メモ「パロディ、二重の声」
東京ステーションギャラリーの「パロディ、二重の声」、良かったです。
二回行ったんだけれど、一回目と二回目でけっこう印象が変わる。
一回目はやっぱりパロディの面白さに目が行っちゃう。
どちらかというと、パロディが人の目をひくゆえんたる「デザイン」の部分。
元ネタがわかると気分がいいし、名作や偉人を凌辱するような悪趣味かつ不謹慎な態度が小気味よい。
もちろん、「面白いね」で終わらせない工夫もたくさんしてある。
「パロディ」という不思議な存在を解体しようとするアカデミックな言説があらゆるところに標示してある。
解説の充実具合もすごい。
ほぼすべての展示物についてたんじゃないかな?
とにかく、「面白いね〜いろいろあるんだね〜」で終わらせないようにはしてあるのだ。
それでもやっぱり、一回目は「面白いな〜」って気持ちが勝つんですよね。
だって本当に面白い。
やっぱり悪趣味なものへの興味って、隠せない。
「星の王子様」のパロディ本の「ポルの王子様」というエッセイ風ポルノとか。
ヒゲ面の男がグリコのパッケージ風のポーズをとって「ダリコ」なんてタイトルをつけている写真とか。
ほんとにくだらなくてしょうもないけど、みんな大好きでしょ、こんなの。私は大好きだよ。って感じの。
二回目には、初見のインパクトはないんだけれど、そのぶんちゃんとパロディの「アート」の部分に着目できる。
パロディは「元ネタがわかると気分がいい」という、優越感と内輪性によって成り立っているんだね、とか。
ていねいに模倣されているほど、わたしたちは血眼になって元ネタとの差異を探したくなるよね、とか。

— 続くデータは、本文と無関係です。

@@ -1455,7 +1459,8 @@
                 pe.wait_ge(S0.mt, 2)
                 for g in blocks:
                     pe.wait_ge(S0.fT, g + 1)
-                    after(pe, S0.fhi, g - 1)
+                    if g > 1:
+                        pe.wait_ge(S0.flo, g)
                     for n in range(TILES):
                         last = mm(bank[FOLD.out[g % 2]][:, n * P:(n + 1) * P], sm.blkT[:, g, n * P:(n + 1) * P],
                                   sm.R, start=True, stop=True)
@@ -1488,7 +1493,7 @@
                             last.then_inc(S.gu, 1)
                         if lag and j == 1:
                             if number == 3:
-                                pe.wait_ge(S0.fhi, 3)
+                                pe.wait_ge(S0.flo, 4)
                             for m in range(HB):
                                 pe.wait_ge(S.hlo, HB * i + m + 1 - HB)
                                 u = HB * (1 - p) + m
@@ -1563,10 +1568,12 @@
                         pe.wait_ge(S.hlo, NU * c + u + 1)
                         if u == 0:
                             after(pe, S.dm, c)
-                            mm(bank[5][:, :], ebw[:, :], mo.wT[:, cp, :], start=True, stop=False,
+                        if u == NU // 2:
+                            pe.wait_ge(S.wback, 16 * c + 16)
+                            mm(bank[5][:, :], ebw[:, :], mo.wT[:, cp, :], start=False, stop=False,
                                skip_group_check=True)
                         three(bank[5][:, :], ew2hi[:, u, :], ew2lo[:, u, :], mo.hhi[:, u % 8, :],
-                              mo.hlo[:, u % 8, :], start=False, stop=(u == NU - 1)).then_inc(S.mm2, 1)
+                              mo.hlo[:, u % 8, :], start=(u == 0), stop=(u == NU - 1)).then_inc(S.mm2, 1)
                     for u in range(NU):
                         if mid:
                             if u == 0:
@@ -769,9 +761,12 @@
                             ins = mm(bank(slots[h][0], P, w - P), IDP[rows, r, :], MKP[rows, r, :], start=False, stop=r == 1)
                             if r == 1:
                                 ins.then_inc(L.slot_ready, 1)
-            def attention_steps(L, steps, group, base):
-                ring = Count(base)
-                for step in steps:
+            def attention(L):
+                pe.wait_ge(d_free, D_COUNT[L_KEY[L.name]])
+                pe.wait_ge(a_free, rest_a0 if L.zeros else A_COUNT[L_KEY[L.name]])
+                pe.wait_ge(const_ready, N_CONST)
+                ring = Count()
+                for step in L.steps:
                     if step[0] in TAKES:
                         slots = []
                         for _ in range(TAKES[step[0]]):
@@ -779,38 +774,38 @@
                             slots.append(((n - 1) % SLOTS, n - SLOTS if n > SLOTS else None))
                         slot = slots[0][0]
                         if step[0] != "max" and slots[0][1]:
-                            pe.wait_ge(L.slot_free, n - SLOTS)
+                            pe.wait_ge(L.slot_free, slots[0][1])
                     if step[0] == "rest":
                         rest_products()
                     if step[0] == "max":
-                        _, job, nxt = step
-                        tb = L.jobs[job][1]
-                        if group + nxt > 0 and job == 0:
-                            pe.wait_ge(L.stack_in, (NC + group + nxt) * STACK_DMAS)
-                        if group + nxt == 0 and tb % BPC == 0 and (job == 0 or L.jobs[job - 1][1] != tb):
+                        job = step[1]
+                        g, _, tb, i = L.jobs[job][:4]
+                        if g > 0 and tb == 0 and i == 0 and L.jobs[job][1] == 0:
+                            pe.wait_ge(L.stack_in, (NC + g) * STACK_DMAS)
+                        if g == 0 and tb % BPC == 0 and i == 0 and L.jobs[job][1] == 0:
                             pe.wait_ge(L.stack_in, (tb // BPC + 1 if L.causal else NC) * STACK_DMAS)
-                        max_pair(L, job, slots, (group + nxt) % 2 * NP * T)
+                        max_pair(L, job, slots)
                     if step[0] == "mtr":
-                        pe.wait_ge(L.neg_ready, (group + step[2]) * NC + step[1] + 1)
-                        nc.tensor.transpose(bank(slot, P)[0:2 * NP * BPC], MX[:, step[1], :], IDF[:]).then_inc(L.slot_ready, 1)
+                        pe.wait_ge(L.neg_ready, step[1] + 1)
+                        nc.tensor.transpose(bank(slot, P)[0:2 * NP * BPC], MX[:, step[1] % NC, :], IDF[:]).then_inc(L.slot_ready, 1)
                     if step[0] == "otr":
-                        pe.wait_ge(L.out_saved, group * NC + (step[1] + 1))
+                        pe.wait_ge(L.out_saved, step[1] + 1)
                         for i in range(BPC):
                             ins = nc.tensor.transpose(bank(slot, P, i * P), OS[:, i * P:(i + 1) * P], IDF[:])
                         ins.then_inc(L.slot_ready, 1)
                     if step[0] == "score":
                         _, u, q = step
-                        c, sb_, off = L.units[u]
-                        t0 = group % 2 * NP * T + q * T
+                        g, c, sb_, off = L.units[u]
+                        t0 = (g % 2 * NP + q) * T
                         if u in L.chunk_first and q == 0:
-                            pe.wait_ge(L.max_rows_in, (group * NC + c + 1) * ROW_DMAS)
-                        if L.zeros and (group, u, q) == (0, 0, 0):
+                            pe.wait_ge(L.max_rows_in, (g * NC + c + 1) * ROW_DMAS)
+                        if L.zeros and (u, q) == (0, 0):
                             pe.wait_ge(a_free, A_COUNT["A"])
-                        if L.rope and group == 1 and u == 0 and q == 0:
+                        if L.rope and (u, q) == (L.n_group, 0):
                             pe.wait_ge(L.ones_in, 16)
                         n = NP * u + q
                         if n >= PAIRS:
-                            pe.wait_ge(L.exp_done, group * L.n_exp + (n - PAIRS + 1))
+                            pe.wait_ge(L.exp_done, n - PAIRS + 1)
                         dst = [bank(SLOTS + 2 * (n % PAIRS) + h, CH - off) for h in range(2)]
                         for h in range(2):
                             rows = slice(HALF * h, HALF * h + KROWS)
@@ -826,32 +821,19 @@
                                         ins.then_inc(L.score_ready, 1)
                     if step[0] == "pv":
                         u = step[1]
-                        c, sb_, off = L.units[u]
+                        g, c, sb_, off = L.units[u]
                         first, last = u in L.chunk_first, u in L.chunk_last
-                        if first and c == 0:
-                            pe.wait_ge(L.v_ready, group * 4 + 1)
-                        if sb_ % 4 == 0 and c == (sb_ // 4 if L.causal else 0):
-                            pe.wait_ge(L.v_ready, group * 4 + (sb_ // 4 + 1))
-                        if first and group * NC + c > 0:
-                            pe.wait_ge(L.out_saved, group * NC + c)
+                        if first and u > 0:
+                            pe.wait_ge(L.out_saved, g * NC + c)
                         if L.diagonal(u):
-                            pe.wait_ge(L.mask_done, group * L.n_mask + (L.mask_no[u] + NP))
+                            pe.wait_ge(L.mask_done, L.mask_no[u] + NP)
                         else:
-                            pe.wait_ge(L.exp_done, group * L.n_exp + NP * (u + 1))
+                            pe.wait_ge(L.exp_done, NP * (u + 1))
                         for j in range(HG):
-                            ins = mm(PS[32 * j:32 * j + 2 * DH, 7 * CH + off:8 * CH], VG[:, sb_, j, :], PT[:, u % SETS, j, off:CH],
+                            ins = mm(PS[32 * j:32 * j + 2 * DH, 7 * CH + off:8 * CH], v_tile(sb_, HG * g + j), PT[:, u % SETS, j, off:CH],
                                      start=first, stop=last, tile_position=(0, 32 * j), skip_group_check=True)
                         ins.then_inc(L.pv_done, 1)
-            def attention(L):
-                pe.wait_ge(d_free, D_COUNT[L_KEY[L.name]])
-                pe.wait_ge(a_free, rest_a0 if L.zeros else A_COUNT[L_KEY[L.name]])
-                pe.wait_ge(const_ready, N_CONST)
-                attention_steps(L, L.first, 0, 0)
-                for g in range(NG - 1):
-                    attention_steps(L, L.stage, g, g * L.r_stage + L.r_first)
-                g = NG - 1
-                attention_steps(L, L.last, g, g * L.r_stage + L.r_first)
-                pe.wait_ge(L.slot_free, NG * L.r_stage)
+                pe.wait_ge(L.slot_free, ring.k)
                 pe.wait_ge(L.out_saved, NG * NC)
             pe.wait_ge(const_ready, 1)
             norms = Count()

芸術の唯一性信奉へのシニカルなまなざし、そしてそれをまなざす鑑賞者の優越感に訴えかける二重の視線がパロディの独自性かもね、とか。
とにかく印象深い企画でした。
誰かと行ってヘラヘラ笑うのも、一人で行って静かに見つめるのもアリでしょう。
たとえば、私の母は美術にはまったく興味がない人なのだけれど、そういう人だからこそ連れて行きたかったなと思う。
今日で終わりなのがとても残念。